What could I say to him? I had no words for the complicated territory that lay between us; I couldn’t navigate it even to frame a simple good-bye. Seconds slipped by, and there I stood, staring at him like an idiot.
Marcello at first had the apprehensive look of a student called by the teacher to stay after class for a word. But then his shoulders relaxed, and his mouth twitched with suppressed mirth.
“Stop smiling!” I demanded. But my own lips had started to curve upward, too.
“What’s wrong with parting with a smile?” he asked. His hand stirred at his side, as if it might lift to my face, but then he tucked it into his pocket.

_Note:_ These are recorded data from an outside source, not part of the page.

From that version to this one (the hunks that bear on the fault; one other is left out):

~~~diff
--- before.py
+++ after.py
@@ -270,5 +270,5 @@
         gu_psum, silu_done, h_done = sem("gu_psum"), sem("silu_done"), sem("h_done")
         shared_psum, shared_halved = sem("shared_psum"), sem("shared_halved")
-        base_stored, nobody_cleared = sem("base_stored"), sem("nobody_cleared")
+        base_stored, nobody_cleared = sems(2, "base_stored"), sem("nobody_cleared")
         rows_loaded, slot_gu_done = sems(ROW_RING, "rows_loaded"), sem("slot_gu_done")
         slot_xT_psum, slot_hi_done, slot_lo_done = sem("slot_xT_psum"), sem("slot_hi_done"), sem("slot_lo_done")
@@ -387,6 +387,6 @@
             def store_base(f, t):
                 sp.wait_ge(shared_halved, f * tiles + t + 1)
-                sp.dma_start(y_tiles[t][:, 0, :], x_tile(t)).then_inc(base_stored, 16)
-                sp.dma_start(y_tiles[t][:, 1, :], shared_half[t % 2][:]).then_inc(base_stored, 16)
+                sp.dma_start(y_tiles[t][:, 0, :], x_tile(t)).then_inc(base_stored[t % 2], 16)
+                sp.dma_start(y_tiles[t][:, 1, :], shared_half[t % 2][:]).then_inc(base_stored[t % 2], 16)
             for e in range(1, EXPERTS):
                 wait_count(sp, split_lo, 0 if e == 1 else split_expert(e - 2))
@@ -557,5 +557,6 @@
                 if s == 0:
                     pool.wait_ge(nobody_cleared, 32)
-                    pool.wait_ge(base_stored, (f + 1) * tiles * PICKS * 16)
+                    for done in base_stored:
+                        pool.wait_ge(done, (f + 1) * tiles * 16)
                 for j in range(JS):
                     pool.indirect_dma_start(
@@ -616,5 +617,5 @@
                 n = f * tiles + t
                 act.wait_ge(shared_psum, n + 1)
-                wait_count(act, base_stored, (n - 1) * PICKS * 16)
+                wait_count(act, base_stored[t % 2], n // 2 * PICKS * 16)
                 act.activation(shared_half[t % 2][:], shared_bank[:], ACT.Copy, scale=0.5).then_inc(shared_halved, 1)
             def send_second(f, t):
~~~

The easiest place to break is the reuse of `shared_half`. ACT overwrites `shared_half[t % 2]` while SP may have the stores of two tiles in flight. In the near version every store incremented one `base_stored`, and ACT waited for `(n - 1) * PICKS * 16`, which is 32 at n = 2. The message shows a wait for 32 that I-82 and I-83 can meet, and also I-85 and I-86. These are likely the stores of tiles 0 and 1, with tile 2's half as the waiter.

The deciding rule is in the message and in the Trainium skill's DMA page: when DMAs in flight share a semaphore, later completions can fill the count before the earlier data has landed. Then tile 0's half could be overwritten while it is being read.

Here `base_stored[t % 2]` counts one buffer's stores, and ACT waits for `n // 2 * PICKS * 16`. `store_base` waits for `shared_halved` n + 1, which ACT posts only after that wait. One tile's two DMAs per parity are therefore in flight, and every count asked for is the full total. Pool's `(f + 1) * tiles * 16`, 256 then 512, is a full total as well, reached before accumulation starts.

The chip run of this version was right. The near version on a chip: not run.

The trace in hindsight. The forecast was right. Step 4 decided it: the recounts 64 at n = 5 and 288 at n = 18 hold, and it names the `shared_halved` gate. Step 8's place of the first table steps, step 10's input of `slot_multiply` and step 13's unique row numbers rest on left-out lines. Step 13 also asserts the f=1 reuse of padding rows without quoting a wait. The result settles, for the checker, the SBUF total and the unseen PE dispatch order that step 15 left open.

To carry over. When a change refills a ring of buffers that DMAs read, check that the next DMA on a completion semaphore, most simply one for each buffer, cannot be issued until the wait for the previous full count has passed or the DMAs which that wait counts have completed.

“Nothing, I suppose. But I’ll miss you. I’ll miss talking to you about all of our terrible problems, and coming up with clever solutions together.”
He glanced toward the waiting carriage and its escort of mounted soldiers. “Well, we have a few minutes. That seems like enough to cover a pending invasion, a traitor, a volcano, and a murderous Witch Lord. How are you going to fix everything this time?”
“The same way as last time,” I said. “By relying on the efforts of my excellent friends.”
“I’ll have to meet them someday. They sound very capable.” Marcello’s smile faded, then, and his face fell into grave lines. “I won’t ask you to be careful, because I know you won’t listen. But here. Take this.” Fumbling with sudden inspiration, he snapped a golden button off his uniform. He held it out to me, gleaming in his palm, a falcon in flight engraved on its face.